An important focus for BIG was to conduct purely academic studies addressing clinically important questions without commercial interest but of tremendous importance for patients. These included POSITIVE (investigating the safety of temporarily interrupting endocrine therapy to try to have a child), AURORA (a molecular screening programme aimed at better understanding the evolution of Metastatic Breast Cancer in order to develop better treatments in the future), EXPERT (exploring which patients with low-risk breast cancer according to genomic testing can safely be spared radiotherapy), the International Programme of Breast Cancer in Men (to better understand the biology of this disease), and studies focusing on older patients with breast cancer.

Most BIG trials collected biological specimens for future translational research.

BIG also coordinated or participated in important projects funded or co-funded by the European Commission, such as TRANSBIG, EURECA, INTEGRATE, and Path-for-young. In its later years, it also received European Commission co-funded operating grants, BIG-SCOPE and BIG-SPARK.

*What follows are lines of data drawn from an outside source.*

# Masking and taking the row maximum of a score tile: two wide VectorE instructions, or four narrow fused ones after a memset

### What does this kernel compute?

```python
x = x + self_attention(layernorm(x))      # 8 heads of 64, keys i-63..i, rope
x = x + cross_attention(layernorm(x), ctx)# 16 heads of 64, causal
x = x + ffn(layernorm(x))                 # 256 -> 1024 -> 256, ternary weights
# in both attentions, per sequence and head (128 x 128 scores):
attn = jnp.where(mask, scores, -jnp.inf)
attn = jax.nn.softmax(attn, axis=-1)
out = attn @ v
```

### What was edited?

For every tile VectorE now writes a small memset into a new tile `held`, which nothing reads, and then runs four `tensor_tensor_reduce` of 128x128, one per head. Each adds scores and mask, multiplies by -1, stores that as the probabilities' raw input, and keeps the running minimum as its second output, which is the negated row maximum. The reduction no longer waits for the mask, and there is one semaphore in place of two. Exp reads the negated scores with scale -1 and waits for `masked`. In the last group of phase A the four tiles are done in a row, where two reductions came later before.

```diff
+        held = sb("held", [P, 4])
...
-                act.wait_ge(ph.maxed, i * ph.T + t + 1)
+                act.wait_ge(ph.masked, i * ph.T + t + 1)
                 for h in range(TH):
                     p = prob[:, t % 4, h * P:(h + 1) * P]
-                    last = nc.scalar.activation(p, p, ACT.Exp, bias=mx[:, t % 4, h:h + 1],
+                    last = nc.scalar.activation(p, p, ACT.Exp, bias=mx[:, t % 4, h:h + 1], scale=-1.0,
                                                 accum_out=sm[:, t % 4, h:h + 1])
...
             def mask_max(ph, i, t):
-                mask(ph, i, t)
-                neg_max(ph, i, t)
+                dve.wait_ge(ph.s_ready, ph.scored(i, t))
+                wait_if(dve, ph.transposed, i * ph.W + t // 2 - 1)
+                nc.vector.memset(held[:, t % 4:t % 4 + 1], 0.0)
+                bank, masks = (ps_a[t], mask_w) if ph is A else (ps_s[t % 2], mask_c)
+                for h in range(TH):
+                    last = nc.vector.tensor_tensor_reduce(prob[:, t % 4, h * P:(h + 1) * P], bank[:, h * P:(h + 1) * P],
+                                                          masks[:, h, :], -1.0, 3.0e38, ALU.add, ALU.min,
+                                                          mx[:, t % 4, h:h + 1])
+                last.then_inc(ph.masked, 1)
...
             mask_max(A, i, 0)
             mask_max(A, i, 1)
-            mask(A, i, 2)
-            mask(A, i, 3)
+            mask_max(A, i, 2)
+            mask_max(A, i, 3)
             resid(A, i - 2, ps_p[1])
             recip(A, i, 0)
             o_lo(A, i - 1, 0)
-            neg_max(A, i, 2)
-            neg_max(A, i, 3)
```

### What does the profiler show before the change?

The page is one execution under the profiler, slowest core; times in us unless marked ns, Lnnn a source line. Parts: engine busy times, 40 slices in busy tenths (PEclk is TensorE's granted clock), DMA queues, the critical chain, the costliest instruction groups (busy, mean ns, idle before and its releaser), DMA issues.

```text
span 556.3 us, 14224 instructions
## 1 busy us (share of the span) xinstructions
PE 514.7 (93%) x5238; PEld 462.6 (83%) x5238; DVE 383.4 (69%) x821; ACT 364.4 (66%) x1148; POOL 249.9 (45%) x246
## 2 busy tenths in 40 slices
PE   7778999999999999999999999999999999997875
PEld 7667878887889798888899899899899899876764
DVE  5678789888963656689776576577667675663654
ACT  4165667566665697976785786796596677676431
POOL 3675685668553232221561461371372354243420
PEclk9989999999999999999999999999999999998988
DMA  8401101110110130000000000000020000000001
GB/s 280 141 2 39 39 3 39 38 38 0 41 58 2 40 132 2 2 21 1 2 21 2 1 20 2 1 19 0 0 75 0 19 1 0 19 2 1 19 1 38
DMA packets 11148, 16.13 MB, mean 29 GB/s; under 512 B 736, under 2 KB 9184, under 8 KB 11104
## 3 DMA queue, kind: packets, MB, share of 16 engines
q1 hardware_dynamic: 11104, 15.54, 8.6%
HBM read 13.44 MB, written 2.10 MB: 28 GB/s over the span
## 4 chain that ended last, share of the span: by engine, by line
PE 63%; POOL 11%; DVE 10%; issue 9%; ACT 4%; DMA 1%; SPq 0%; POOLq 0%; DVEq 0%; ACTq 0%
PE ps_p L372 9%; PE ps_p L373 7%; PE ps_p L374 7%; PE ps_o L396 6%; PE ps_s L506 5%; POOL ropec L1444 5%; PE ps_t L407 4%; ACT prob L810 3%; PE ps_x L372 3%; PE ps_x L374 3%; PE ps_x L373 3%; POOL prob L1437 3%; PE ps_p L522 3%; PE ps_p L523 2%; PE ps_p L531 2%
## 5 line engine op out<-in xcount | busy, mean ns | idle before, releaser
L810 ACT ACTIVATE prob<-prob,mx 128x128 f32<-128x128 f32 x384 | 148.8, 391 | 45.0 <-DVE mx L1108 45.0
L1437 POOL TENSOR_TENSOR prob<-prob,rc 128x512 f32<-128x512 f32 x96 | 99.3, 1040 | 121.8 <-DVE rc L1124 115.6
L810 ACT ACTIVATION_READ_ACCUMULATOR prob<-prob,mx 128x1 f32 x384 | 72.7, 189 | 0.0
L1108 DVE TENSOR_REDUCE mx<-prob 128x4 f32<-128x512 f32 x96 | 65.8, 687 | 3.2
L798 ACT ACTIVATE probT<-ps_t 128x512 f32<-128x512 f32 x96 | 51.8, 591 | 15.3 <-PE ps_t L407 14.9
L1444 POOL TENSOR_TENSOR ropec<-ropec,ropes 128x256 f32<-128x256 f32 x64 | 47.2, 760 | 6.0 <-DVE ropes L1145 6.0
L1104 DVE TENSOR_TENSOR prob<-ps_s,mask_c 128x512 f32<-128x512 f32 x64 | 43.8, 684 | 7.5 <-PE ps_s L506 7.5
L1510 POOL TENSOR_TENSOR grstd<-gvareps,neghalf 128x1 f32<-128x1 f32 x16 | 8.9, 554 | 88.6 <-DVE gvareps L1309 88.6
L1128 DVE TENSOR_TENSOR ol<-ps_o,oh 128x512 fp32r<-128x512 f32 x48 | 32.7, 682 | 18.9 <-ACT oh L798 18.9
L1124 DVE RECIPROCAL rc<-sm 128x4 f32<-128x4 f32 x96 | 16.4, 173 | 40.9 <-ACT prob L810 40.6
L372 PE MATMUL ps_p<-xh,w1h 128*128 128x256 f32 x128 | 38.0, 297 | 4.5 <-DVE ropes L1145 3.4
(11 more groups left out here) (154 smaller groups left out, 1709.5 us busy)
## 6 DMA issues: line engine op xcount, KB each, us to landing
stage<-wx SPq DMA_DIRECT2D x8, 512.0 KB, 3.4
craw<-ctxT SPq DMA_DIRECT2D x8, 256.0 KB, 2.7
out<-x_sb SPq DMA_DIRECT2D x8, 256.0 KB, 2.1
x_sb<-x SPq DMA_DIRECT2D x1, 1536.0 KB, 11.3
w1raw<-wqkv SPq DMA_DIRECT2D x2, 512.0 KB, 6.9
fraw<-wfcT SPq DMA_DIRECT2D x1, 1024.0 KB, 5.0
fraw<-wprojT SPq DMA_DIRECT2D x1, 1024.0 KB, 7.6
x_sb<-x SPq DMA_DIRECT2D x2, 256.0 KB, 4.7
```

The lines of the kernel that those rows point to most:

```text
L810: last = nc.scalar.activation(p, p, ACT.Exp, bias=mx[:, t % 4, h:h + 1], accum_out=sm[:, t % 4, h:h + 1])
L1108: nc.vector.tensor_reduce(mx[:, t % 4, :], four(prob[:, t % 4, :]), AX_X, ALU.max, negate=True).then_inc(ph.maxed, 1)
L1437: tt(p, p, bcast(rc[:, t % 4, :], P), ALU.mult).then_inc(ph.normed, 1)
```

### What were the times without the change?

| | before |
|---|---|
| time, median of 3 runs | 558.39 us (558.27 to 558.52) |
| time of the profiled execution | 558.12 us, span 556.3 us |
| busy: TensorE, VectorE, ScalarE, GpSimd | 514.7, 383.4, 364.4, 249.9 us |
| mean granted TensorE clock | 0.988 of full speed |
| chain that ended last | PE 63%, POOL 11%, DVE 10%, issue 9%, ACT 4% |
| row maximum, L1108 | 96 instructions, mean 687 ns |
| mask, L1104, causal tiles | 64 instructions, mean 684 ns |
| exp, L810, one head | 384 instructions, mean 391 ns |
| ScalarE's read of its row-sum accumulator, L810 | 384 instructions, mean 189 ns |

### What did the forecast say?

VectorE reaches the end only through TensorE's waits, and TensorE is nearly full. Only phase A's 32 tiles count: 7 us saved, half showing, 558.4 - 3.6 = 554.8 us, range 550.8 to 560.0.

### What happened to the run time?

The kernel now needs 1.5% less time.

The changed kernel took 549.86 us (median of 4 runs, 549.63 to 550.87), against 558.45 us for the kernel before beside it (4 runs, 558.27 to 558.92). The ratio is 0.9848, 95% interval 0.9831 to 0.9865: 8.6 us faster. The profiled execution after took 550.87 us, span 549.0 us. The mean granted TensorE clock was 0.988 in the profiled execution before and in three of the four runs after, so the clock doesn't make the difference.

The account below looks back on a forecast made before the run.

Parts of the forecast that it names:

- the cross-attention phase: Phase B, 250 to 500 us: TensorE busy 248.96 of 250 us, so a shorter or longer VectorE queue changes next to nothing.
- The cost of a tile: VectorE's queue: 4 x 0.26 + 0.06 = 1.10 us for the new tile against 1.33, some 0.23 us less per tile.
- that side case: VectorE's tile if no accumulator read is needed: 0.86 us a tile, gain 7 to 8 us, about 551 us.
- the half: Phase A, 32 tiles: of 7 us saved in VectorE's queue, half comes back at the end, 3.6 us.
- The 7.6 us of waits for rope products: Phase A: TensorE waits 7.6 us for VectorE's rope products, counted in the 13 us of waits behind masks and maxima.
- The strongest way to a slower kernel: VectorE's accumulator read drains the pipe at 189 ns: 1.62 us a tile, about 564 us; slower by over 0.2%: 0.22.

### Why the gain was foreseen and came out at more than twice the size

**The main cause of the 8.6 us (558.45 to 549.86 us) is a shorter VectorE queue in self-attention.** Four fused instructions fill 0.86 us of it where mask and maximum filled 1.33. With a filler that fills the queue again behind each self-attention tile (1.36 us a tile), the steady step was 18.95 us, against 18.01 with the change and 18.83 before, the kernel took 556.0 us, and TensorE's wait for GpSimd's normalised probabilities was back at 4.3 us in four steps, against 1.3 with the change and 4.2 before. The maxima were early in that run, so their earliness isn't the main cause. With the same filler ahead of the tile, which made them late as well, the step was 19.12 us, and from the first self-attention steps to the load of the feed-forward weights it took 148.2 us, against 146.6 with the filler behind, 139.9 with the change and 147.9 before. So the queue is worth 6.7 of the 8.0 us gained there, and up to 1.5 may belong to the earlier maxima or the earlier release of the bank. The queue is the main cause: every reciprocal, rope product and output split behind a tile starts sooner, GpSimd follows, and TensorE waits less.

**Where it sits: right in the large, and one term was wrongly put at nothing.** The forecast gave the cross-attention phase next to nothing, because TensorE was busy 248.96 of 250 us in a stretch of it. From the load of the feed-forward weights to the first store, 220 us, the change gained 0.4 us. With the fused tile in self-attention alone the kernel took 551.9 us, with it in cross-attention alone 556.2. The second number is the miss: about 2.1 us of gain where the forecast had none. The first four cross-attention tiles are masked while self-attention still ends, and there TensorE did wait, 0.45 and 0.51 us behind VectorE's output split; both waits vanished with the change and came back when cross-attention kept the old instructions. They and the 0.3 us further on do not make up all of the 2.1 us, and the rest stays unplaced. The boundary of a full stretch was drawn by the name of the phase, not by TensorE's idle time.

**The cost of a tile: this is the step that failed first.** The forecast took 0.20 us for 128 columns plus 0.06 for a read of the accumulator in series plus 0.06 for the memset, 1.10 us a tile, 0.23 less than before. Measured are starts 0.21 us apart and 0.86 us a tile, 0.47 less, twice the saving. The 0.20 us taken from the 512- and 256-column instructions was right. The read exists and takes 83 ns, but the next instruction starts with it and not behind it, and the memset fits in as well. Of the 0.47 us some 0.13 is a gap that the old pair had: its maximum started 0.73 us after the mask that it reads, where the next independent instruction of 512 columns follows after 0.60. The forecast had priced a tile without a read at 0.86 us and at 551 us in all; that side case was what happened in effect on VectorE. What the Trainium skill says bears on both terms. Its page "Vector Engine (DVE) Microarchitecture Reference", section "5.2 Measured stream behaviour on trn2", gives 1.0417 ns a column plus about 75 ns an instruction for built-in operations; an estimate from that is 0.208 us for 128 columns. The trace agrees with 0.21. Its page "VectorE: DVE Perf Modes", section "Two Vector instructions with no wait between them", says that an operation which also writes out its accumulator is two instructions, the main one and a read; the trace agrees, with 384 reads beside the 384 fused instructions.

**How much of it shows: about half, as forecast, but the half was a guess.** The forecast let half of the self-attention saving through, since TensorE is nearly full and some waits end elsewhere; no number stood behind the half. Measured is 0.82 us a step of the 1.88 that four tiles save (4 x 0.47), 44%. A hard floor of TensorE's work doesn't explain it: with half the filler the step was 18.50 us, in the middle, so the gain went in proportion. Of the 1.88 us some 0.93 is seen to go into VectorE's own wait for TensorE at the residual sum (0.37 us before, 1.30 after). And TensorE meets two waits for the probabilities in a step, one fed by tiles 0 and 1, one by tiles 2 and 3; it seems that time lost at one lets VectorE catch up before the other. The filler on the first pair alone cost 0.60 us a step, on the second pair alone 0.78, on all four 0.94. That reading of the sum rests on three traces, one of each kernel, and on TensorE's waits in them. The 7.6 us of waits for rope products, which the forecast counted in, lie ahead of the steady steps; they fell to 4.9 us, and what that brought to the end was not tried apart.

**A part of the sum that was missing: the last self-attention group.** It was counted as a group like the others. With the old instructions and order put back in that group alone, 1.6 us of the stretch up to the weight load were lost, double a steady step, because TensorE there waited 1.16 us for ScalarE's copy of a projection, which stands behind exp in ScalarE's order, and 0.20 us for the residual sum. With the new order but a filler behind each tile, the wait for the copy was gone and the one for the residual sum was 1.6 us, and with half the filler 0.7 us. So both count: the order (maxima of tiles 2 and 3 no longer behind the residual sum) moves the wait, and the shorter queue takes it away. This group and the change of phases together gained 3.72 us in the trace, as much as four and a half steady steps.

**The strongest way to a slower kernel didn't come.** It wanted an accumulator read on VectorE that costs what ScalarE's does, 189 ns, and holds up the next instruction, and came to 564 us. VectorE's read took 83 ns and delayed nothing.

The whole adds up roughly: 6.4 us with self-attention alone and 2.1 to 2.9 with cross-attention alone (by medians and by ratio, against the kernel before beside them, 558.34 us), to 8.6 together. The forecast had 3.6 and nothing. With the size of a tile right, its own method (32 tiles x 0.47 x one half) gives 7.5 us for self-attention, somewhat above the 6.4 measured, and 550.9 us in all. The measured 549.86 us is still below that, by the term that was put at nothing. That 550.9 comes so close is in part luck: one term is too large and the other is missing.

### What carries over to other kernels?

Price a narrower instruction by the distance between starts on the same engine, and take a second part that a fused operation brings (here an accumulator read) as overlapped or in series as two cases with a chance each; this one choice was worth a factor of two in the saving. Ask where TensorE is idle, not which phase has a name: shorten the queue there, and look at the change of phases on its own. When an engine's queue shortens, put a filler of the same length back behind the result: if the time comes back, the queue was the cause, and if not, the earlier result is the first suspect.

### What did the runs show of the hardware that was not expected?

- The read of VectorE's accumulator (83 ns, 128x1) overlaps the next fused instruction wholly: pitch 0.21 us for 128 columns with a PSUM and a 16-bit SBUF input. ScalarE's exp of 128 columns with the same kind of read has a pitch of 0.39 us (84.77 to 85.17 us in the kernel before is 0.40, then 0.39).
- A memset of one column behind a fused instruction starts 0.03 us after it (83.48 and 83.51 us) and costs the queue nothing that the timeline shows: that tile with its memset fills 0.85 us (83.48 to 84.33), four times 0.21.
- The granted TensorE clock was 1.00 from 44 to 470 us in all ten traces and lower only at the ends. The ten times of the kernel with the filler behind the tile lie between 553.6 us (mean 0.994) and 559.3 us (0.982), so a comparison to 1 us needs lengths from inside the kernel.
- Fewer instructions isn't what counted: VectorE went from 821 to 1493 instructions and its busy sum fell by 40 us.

== Principles of research conduct ==
All BIG research activities adhered to the organisation's Principles of Research Conduct, which were designed to ensure scientific independence from commercial interests, academic control of study data, and the publication of results according to academic standards, regardless of outcome.

== Governance ==
BIG was governed by its Executive Board, responsible for the organisation's overall strategy and supervision, and by the General Assembly, composed of representatives of BIG members research groups and acting as the association's highest decision-making body. Chaired by Professor Martine Piccart for over two decades, in its final years, BIG was chaired by Professor David Allan Cameron (United Kingdom), with  Professor Hans Wildiers serving as President of BIG against breast cancer, BIG's philanthropic unit.

== Patient partnership ==
Very early on, BIG started to collaborate with Europa Donna to involve patients on the steering committees of its studies, and the organization played an important role in the MINDACT trial. Beginning in 2019, BIG stablished its Patient Partnership to facilitate the meaningful

involvement of people affected by breast cancer in the design and conduct of its studies. During the last elections held for BIG's Executive Board, two seats were made available to patient representatives to ensure that research would develop not just for patients but directly with patients.

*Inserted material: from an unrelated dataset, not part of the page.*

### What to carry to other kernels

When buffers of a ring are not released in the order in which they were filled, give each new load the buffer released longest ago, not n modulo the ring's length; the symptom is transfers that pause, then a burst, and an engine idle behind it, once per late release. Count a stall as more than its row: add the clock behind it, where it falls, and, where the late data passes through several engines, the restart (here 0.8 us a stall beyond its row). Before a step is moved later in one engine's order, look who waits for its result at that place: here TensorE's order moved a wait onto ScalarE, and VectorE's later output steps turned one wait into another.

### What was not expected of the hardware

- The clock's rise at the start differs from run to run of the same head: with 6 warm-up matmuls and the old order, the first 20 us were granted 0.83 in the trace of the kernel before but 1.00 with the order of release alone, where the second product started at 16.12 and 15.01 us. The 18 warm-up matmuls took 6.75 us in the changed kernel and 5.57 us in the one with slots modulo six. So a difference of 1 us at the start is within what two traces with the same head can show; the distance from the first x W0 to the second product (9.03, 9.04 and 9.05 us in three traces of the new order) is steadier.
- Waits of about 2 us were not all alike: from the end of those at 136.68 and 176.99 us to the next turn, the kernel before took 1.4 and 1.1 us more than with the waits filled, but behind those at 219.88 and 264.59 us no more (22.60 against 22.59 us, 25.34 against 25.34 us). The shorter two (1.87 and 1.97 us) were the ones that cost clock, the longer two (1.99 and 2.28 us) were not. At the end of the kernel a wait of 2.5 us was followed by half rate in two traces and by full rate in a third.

== BIG against breast cancer ==
BIG's purely academic research was supported in part by BIG against breast cancer, the organisation's philanthropic unit. Funds raised were used to help finance academic trials and research programmes that addressed patient-centred questions not typically supported by commercial funding.

== Closure ==
In December 2025, BIG's Executive Board took the decision to proceed with collective redundancies of all Headquarters’ staff and to close BIG as a legal entity by the end of 2026. The decision followed several years of increasing financial pressure related to reduced availability of grants and subsidies, declining study-related income, lower fundraising returns, and broader economic and geopolitical challenges.

Unfortunately, no viable long-term solution could be identified to ensure the organisation's financial sustainability. Arrangements were made to transfer scientific and operational responsibilities for ongoing studies to other partners to ensure study integrity and continued support for participating patients and investigators.

The closure marked the end of more than 25 years of international academic collaboration in breast cancer research led and coordinated by BIG.